***** THE DATA *****
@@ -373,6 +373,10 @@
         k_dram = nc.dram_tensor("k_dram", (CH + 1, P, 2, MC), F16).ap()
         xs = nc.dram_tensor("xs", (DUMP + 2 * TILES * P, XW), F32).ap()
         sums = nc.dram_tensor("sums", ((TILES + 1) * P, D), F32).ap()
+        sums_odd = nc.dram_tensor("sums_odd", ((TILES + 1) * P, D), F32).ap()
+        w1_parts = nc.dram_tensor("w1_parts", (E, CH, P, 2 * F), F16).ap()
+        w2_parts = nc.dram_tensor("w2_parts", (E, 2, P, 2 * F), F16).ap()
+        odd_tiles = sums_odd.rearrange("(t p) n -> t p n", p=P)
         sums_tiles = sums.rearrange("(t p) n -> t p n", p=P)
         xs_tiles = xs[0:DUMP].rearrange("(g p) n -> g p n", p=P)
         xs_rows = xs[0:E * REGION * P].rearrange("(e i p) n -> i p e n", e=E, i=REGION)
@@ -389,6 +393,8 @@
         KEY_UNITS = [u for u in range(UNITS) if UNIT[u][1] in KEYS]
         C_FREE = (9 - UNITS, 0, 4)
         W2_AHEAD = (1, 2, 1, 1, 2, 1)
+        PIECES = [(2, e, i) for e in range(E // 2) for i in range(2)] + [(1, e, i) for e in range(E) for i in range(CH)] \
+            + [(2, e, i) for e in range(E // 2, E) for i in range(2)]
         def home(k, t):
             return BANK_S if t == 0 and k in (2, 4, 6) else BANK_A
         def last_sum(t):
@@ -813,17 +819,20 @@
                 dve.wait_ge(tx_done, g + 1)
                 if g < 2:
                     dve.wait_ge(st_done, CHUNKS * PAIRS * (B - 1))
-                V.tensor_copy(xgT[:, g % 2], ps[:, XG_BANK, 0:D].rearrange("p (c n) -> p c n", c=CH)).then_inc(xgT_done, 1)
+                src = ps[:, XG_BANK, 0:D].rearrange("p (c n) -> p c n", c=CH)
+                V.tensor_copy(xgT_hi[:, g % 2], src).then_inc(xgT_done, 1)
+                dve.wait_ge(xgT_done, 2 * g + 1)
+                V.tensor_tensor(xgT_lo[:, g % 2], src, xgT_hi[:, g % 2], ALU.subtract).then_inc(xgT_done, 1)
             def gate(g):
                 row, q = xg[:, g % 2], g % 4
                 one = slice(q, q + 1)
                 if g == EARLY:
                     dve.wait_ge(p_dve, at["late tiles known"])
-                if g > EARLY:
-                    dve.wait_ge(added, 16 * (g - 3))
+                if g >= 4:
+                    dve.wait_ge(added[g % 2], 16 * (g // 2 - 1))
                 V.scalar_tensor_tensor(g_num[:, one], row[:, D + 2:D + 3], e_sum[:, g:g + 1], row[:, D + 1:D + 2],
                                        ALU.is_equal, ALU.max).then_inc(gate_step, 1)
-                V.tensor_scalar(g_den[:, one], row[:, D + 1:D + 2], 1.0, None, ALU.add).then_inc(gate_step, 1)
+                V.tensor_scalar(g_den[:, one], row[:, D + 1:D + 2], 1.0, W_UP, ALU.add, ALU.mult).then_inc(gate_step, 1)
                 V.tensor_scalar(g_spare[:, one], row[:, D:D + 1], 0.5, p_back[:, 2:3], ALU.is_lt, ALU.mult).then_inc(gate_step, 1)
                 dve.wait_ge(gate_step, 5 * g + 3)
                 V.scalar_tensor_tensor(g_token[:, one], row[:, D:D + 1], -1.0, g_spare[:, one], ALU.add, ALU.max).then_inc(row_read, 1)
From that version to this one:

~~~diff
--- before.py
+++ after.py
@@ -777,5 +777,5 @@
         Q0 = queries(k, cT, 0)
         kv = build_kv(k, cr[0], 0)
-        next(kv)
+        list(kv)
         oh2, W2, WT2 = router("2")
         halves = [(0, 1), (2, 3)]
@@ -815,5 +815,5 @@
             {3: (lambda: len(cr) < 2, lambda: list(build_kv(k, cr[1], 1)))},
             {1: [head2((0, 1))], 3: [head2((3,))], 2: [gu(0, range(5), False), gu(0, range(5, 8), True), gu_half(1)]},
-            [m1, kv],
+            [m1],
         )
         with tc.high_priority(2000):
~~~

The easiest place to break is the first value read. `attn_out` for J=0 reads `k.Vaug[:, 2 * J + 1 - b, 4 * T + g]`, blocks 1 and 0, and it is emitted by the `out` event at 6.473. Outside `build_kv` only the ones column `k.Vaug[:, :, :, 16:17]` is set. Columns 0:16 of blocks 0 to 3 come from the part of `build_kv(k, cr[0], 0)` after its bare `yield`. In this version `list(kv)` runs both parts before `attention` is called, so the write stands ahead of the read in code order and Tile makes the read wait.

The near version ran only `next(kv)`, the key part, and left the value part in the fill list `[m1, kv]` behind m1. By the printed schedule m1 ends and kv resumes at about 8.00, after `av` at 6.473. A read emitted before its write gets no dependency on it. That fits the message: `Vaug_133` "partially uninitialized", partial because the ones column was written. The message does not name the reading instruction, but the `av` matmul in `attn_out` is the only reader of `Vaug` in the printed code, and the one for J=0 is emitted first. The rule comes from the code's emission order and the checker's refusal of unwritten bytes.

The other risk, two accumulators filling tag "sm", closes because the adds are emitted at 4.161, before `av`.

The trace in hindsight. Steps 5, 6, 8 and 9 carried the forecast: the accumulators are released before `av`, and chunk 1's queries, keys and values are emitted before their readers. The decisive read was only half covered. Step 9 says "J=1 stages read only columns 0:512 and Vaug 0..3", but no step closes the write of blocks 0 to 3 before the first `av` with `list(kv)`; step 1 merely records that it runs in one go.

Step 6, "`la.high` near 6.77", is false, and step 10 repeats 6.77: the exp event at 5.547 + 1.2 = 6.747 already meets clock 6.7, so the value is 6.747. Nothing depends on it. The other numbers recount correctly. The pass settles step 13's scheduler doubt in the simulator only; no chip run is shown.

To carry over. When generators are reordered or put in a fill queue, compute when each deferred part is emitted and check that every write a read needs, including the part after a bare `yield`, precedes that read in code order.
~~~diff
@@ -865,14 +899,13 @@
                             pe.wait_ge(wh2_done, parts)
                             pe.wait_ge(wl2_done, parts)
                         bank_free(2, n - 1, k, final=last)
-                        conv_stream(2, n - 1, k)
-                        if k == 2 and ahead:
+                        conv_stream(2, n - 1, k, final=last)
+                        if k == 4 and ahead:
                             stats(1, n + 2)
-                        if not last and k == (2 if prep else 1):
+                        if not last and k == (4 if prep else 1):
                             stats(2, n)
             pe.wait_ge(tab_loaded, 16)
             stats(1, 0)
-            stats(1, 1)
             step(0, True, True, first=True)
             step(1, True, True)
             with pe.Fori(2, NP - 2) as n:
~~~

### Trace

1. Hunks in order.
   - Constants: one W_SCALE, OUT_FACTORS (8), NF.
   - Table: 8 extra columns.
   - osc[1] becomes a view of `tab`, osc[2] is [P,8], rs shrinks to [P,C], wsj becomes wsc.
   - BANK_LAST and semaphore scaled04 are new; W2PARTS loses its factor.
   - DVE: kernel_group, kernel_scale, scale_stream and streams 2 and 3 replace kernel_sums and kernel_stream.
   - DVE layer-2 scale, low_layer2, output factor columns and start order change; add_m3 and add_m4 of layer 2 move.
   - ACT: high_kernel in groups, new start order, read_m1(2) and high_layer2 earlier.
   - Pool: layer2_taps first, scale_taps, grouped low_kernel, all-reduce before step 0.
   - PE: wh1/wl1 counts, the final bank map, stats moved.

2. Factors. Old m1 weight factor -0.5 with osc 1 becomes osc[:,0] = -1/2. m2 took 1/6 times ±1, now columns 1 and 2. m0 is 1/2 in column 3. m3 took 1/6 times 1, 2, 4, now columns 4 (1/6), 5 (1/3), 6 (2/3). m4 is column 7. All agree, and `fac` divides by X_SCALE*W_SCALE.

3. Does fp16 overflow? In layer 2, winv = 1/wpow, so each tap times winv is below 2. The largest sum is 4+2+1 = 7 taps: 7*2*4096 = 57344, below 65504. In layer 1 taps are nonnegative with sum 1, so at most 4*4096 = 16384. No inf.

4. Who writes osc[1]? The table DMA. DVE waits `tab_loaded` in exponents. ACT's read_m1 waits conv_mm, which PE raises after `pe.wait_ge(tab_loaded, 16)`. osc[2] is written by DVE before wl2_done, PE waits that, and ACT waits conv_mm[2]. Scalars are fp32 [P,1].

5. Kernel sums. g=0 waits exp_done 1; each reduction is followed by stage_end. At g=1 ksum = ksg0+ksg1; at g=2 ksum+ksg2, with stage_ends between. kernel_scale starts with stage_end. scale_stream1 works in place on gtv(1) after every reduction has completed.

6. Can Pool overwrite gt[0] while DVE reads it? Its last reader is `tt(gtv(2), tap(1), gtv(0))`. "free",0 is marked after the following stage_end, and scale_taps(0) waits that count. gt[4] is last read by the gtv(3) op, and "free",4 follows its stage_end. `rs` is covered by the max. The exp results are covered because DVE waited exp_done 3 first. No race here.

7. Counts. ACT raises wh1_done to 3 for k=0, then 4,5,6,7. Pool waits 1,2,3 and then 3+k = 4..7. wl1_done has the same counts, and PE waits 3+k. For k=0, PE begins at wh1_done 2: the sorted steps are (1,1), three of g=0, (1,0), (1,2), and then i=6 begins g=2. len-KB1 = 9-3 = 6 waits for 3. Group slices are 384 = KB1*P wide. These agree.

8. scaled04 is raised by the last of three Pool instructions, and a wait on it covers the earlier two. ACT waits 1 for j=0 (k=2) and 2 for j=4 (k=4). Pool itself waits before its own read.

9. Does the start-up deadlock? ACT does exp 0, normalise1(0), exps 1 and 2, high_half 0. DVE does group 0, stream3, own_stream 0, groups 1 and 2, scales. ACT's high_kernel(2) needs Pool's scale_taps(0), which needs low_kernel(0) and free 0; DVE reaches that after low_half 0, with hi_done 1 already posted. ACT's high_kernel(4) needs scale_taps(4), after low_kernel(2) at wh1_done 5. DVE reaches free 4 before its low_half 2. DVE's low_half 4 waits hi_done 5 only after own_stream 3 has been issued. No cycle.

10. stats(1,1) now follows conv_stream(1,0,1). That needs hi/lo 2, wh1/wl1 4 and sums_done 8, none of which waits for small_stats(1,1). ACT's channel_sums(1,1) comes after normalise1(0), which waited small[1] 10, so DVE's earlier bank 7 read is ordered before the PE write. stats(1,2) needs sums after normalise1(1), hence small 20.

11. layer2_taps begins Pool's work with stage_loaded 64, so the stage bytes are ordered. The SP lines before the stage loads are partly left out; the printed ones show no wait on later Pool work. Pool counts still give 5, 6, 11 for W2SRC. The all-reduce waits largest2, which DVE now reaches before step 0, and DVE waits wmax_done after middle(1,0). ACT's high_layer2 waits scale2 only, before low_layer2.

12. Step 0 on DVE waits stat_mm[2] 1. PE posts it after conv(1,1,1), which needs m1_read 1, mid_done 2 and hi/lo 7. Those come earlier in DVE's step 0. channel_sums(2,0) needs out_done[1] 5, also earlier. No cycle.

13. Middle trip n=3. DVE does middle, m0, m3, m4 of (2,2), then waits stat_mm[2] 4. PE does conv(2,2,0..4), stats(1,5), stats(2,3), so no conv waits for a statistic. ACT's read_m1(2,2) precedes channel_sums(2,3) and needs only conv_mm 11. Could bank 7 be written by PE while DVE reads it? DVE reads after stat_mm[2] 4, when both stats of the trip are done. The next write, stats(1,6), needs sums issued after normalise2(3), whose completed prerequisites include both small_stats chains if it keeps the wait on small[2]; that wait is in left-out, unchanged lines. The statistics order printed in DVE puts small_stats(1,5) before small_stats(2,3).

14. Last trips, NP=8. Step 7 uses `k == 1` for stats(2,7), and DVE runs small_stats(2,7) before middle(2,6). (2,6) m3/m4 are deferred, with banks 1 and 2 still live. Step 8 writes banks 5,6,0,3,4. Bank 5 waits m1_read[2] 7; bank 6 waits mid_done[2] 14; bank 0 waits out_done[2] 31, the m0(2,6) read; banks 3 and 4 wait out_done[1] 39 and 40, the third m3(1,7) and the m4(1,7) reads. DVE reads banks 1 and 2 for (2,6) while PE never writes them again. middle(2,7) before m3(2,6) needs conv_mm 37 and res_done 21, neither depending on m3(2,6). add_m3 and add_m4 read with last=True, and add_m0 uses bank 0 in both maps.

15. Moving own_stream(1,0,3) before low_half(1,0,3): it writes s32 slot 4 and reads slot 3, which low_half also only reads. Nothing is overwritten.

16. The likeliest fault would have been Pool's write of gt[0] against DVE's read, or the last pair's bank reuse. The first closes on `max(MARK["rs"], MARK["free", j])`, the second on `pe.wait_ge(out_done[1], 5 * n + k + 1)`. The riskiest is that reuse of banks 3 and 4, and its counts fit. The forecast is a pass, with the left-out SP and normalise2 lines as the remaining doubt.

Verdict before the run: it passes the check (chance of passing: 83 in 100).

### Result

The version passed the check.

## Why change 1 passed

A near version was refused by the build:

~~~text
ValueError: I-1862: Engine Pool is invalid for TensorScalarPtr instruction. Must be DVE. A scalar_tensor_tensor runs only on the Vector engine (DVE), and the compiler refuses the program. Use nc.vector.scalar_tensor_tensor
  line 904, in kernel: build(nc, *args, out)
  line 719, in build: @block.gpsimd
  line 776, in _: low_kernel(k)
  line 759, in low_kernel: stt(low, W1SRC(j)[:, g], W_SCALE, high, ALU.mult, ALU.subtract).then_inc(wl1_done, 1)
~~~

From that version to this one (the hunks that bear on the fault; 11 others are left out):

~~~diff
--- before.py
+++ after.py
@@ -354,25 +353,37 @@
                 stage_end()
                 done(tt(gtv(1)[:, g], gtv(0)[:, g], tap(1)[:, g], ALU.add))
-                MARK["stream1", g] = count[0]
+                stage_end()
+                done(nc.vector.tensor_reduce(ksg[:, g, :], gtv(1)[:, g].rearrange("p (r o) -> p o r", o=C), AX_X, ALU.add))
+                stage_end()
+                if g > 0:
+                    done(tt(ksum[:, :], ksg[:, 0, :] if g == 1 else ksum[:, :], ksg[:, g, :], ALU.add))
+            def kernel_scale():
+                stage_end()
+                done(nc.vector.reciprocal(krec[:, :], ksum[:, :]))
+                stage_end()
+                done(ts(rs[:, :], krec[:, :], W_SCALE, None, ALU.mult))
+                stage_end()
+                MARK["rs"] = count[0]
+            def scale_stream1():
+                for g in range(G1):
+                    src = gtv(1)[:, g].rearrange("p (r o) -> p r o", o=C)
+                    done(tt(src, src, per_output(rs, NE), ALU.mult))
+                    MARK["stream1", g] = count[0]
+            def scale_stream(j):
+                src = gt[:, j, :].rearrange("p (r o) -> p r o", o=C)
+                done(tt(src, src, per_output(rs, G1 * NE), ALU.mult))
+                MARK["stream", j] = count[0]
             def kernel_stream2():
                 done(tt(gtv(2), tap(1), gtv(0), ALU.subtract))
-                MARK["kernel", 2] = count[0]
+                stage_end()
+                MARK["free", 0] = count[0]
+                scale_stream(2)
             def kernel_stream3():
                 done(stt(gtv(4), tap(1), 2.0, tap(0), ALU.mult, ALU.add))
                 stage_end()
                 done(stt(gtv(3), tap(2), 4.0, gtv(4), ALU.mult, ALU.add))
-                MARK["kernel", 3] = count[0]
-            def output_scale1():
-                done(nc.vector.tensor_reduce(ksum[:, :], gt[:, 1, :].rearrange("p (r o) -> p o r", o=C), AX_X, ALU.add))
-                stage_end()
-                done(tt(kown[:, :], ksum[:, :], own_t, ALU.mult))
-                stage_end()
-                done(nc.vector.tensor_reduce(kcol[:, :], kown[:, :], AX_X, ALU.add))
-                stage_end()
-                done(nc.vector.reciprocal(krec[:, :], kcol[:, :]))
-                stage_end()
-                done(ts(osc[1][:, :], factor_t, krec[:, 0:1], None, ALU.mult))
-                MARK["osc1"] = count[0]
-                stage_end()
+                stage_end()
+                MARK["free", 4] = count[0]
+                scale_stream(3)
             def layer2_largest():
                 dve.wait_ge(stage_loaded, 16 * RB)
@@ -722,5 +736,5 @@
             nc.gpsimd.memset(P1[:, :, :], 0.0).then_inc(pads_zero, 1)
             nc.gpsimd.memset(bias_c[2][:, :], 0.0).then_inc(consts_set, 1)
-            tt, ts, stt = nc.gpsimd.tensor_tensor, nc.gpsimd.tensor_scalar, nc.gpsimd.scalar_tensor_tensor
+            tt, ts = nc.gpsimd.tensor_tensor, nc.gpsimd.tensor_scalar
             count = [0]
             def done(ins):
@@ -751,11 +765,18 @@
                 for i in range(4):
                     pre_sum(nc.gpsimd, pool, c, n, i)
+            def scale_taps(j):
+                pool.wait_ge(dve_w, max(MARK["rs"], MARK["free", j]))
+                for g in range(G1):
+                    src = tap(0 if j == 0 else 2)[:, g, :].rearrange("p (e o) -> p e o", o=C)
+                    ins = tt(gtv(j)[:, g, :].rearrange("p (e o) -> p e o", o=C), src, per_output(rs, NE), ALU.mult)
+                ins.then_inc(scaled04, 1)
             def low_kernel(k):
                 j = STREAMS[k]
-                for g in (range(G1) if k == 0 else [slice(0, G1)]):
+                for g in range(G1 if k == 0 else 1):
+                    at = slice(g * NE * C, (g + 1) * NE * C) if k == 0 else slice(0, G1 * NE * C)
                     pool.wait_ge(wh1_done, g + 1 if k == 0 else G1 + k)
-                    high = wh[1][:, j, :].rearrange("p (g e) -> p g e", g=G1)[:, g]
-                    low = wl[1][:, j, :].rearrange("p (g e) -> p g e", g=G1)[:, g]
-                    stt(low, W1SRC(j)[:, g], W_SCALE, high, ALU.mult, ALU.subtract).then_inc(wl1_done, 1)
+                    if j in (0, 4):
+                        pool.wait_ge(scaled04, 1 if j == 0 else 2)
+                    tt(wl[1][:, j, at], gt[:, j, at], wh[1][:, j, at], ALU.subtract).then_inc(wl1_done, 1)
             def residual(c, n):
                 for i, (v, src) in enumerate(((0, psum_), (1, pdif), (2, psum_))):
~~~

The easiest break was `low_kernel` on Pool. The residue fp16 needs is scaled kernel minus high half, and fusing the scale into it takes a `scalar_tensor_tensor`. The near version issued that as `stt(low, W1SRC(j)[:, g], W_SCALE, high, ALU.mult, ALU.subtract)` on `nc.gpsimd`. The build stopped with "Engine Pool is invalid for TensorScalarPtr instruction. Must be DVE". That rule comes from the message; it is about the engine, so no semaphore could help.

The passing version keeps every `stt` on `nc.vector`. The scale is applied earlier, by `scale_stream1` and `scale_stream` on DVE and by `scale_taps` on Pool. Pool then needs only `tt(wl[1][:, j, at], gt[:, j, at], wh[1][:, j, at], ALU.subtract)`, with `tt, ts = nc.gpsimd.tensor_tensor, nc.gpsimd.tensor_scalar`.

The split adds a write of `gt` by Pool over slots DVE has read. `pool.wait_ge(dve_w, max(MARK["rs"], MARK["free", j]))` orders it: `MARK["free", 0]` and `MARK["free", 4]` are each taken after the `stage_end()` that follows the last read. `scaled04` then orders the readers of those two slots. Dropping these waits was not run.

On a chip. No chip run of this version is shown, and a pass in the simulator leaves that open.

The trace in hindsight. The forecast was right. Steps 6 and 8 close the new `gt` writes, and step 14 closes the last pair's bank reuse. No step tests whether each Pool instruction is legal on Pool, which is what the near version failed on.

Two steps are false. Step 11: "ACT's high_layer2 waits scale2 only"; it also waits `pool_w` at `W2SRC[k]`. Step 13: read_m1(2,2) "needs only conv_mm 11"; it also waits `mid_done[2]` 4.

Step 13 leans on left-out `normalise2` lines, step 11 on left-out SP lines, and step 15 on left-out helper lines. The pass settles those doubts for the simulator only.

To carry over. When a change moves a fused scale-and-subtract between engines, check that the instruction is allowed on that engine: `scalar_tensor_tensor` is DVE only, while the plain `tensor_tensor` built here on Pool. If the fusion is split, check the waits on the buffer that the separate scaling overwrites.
*****
▶ _WORK REQUIRED_
Give the number of lines in the material above that contain "raises", with no other words.

▶ _COMPLETED TASK_
2